Tuesday, September 20, 2011

Where to find music I may reference here

http://www.freejazzfromhell.com - my Soundcloud account.   Downloads enabled, streaming on (although some may suffer at their streaming rates given how much I like to pack in on the extreme side of channels).   This is your first stop if you want streaming stuff or non-bulk packages or the newest material.

http://www.furtkamp.com - album archives, and some rarities and oddities.  25+ albums up, more to come.

If a music file I've linked to isn't showing or lists as unavailable....

...check http://www.furtkamp.com - all my archives I've digitized are available free of charge.  Soundcloud only hands me 12 hours at a time and when you're recording a song or two a day....it goes away fast.   My basic web site has no such limitations.

If you are dumb enough to buy from Amazon or iTunes, just send me money or pizza direct and cut out the middleman.

Thanks.

Why I'm here.

I'm not interested in making the greatest rock album of all time.

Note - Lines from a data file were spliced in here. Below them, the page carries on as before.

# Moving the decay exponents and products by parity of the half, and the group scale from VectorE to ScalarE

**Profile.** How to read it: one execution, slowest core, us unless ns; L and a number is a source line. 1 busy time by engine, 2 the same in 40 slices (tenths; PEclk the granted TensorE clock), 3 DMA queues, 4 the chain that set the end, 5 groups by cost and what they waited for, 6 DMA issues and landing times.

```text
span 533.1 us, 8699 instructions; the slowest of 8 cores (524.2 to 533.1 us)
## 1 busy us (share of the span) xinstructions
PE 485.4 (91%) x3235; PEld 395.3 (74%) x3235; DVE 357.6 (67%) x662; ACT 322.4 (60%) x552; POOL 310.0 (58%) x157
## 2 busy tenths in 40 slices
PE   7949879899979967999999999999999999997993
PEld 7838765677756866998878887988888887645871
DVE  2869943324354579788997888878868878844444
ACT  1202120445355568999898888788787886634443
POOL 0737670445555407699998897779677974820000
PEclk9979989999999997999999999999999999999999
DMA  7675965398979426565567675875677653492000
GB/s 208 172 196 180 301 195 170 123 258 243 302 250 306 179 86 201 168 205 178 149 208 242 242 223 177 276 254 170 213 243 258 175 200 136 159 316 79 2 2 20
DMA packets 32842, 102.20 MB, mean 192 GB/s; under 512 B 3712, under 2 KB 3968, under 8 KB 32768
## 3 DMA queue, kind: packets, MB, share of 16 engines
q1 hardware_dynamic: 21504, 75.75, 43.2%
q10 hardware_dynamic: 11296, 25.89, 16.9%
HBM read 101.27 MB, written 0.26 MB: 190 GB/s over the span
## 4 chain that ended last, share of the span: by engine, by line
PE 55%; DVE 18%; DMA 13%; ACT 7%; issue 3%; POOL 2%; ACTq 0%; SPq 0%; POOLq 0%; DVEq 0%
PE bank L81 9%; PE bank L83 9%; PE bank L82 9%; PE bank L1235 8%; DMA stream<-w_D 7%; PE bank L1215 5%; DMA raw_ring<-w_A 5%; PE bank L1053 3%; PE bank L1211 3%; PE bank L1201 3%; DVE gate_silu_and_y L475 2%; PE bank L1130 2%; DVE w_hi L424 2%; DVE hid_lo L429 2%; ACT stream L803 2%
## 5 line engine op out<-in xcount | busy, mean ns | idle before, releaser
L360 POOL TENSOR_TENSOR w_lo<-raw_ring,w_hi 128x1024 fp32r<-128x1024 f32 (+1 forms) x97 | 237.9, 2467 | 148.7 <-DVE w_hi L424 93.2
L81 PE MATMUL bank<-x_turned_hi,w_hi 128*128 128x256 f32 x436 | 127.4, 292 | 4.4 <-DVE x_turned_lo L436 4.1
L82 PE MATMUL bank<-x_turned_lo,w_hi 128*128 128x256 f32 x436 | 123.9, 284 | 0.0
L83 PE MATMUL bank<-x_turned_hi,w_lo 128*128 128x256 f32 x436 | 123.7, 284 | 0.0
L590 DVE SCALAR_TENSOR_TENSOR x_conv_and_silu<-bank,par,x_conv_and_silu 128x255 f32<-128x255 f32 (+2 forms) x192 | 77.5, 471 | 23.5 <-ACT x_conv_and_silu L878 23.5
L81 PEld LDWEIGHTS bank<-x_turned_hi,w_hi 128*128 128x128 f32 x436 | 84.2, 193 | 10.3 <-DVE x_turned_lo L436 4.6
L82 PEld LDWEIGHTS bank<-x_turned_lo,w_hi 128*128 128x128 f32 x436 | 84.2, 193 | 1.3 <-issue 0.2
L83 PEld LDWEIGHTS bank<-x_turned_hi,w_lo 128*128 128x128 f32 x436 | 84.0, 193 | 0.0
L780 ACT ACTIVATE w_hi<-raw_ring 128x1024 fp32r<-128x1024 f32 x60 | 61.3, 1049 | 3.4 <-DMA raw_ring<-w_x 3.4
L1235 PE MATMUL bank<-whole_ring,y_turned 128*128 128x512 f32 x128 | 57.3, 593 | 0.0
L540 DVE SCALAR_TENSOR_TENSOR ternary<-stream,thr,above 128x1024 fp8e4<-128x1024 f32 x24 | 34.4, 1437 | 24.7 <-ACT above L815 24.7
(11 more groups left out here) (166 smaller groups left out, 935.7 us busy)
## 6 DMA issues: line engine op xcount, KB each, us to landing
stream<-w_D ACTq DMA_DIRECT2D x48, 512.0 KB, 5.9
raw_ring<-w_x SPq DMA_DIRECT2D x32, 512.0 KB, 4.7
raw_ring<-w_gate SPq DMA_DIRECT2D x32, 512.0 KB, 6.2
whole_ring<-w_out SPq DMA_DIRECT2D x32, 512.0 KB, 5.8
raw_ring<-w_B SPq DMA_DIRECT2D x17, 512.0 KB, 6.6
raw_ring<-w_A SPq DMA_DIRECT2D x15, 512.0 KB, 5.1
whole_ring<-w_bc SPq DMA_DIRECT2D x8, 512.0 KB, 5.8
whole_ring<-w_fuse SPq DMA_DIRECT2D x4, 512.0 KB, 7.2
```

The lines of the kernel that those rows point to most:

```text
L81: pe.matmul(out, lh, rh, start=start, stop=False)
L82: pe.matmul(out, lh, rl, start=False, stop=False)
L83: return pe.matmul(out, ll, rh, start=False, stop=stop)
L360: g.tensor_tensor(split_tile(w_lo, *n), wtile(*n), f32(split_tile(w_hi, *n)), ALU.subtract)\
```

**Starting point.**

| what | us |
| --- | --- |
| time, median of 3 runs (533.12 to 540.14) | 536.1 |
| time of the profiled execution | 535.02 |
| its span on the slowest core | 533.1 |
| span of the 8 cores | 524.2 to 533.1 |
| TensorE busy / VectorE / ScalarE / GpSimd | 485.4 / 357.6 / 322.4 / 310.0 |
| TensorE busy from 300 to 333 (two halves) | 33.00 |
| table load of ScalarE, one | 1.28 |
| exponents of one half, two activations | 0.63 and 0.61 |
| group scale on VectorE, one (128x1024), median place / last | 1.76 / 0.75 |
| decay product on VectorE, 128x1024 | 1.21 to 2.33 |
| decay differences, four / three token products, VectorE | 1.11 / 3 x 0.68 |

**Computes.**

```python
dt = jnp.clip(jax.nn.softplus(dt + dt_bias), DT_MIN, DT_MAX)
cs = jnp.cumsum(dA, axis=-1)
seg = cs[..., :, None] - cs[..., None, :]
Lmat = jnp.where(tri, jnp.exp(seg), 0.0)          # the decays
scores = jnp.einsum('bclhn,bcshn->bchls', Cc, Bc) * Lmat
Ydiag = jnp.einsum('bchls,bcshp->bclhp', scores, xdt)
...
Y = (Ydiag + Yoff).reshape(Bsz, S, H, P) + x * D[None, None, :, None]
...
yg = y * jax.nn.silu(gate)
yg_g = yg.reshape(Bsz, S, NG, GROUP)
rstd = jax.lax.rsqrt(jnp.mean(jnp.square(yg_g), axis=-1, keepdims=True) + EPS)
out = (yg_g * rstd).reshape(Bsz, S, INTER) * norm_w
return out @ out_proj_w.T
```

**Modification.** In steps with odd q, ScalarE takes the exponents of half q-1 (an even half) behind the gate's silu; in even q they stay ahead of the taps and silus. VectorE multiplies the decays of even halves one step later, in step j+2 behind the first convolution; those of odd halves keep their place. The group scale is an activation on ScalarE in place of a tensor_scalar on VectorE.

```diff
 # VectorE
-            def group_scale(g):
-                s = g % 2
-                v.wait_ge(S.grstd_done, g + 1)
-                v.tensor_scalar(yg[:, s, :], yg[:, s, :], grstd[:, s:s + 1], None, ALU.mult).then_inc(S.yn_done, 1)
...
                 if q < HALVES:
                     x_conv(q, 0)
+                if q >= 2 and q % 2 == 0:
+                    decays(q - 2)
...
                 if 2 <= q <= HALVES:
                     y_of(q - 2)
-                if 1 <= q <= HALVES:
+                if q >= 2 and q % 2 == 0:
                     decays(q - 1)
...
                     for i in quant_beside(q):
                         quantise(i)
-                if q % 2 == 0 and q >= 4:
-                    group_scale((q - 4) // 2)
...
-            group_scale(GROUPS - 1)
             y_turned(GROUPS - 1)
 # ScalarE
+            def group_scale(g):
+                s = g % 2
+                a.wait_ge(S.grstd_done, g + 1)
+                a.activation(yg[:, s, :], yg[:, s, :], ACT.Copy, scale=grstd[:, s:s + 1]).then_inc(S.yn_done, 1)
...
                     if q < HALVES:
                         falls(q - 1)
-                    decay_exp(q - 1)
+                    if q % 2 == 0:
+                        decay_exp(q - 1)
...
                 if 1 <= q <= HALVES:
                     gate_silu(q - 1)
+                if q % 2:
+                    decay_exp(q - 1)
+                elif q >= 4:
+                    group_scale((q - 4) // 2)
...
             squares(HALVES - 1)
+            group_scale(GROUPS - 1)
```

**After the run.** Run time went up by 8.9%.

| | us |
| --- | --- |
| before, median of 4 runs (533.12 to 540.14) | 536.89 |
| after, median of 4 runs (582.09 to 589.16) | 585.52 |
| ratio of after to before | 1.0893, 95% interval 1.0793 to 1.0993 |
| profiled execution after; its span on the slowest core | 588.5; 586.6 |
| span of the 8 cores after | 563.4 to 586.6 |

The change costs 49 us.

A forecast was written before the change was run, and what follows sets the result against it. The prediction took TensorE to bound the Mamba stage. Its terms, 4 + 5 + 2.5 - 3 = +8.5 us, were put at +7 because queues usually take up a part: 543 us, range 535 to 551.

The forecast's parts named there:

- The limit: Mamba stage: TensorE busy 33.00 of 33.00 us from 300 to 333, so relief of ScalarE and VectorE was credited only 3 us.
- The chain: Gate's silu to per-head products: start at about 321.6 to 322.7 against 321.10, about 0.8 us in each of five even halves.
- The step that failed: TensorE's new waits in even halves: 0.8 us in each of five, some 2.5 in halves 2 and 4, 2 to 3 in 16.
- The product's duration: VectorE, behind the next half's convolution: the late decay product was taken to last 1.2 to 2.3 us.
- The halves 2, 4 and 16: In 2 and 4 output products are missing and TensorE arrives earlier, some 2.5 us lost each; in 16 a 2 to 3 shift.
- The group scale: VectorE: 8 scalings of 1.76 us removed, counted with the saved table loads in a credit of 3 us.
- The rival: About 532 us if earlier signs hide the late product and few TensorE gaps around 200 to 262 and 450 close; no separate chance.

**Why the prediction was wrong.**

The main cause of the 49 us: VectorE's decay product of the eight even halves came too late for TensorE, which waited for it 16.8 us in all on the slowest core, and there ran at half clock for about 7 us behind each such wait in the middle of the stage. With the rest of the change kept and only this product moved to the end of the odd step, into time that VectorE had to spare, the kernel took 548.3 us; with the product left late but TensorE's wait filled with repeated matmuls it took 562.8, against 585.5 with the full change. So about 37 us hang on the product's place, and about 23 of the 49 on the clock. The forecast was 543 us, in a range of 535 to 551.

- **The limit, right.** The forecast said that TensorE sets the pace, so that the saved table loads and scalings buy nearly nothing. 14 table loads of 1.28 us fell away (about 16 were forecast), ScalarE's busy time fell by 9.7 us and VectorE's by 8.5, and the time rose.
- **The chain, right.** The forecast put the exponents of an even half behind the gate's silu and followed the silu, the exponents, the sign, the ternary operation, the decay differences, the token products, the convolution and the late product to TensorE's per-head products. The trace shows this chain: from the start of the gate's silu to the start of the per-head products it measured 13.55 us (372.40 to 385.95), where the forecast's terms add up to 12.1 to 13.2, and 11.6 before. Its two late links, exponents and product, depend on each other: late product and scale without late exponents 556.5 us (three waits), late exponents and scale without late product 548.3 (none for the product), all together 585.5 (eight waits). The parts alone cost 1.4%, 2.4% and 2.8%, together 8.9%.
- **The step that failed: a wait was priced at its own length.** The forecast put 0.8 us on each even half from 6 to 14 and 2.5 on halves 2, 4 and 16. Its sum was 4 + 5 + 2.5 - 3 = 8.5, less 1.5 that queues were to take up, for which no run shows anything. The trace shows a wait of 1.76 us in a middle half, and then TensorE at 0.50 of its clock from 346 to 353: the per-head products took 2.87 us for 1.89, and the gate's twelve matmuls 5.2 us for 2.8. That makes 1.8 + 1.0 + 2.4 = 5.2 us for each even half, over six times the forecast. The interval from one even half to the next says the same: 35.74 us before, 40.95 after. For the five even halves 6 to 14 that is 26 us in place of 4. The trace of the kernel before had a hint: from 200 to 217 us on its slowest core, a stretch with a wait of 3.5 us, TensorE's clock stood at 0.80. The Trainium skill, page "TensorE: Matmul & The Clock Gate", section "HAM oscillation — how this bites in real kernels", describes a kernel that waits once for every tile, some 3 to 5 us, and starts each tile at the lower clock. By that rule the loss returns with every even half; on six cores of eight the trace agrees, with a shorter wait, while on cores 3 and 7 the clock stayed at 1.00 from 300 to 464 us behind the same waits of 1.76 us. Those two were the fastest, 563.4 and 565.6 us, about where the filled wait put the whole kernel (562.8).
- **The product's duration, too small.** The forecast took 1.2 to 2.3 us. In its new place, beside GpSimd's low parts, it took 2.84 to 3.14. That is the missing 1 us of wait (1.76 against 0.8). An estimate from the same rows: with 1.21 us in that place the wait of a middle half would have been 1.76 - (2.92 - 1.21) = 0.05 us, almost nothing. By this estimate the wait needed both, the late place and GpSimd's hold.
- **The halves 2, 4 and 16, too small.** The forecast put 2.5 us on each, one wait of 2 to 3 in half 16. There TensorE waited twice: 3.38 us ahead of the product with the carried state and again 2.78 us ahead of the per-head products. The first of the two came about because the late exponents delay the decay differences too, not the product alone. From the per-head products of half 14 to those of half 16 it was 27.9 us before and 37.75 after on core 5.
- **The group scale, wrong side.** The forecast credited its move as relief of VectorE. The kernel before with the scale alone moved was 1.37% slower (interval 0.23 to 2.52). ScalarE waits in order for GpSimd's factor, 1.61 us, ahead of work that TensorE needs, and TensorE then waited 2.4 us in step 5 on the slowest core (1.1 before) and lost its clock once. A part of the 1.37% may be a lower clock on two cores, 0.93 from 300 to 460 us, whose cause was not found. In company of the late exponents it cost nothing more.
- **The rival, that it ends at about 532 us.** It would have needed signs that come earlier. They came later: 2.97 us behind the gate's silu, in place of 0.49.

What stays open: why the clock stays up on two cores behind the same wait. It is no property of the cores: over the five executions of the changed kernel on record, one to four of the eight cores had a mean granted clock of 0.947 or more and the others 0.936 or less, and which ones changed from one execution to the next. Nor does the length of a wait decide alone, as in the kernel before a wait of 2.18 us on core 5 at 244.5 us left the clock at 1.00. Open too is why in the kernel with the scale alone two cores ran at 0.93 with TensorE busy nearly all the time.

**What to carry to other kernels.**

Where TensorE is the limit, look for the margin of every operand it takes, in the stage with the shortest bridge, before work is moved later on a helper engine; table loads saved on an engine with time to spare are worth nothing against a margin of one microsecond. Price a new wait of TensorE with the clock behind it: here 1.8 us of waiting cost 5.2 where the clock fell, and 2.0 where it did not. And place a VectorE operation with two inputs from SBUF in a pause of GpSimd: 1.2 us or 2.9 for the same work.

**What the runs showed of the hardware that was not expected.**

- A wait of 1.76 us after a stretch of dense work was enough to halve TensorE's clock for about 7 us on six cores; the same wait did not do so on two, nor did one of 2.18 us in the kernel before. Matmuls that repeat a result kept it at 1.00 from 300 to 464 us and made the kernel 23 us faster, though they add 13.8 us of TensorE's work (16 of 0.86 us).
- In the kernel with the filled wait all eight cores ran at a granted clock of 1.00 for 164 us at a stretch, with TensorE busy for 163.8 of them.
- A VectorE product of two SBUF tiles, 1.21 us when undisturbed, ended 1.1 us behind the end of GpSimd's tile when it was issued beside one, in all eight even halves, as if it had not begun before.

I'm not interested in making a million dollars off a hit single.

I'm not interested in radio play or touring or acclaim or being the next great producer.

I just want to make neat sounds and get the damn voices out of my head for a few minutes.

I like toys, new and old, I like spending time in the company of decaying sounds that aren't quite the same every iteration.

I like pretending to be my own echo unit.

I like squelching walls of mistracked wierd, of synth noises coming from nothing.

I don't have much time left on this earth (but really, do any of us)?   I'd rather spend it making glorious noise than moping.

I don't get much out of brickwalling noise; the  decay, the trailing fade all vanish at 0db, and it's like watching classic films on a one inch screen rendered at eight frames per second.  There's no point.

I'm just a nobody though.  I recorded my first albums on bulk-erased 1/4" and 1/2" language lesson reels that the university threw out, using a Sony tape machine that I bought at a thrift store for $15 and 'stabilized' the transport speed with a spring from a Stratocaster's tremolo unit.   But I have logged a lot of time behind a desk, whether it was for me or for the many people I've called friends.

What I have noticed though is few people actually comment or post in any meaningful manner about making fun or interesting noises, and I'm not talking about that electronica stuff that masquerades as "experimental" music today.  

I'm talking about music made by human beings, flawed and all, without piles of studio trickery - even if it's just one person and a multitracker, be honest.   Save the flaws, relish the flaws, embrace and work with them.   

This will be my ongoing commentary as I record various pieces and play with hardware, music, and life itself.

It's that latter part that makes experimental, weird music come alive - you aren't just throwing out random notes hoping for the best, you're making an environment for a moment that wasn't there before, and dong so from scractch.  With pure improv, you're doing so without a roadmap, a virtual God in an empty sonic landscape.

Smash your little clay men responsibly.

In the end, though, Phil Spector taught me everything I needed to know about recording - your most important production device is a good .45.

There's nobody who can save you production-wise or mix-wise in wierd noise land - you're going to have to learn to do this the hard way, since "how to make a contemporary single" goes straight out the window once you're dealing with bells, bleeps, whistles, and epistles to Satan.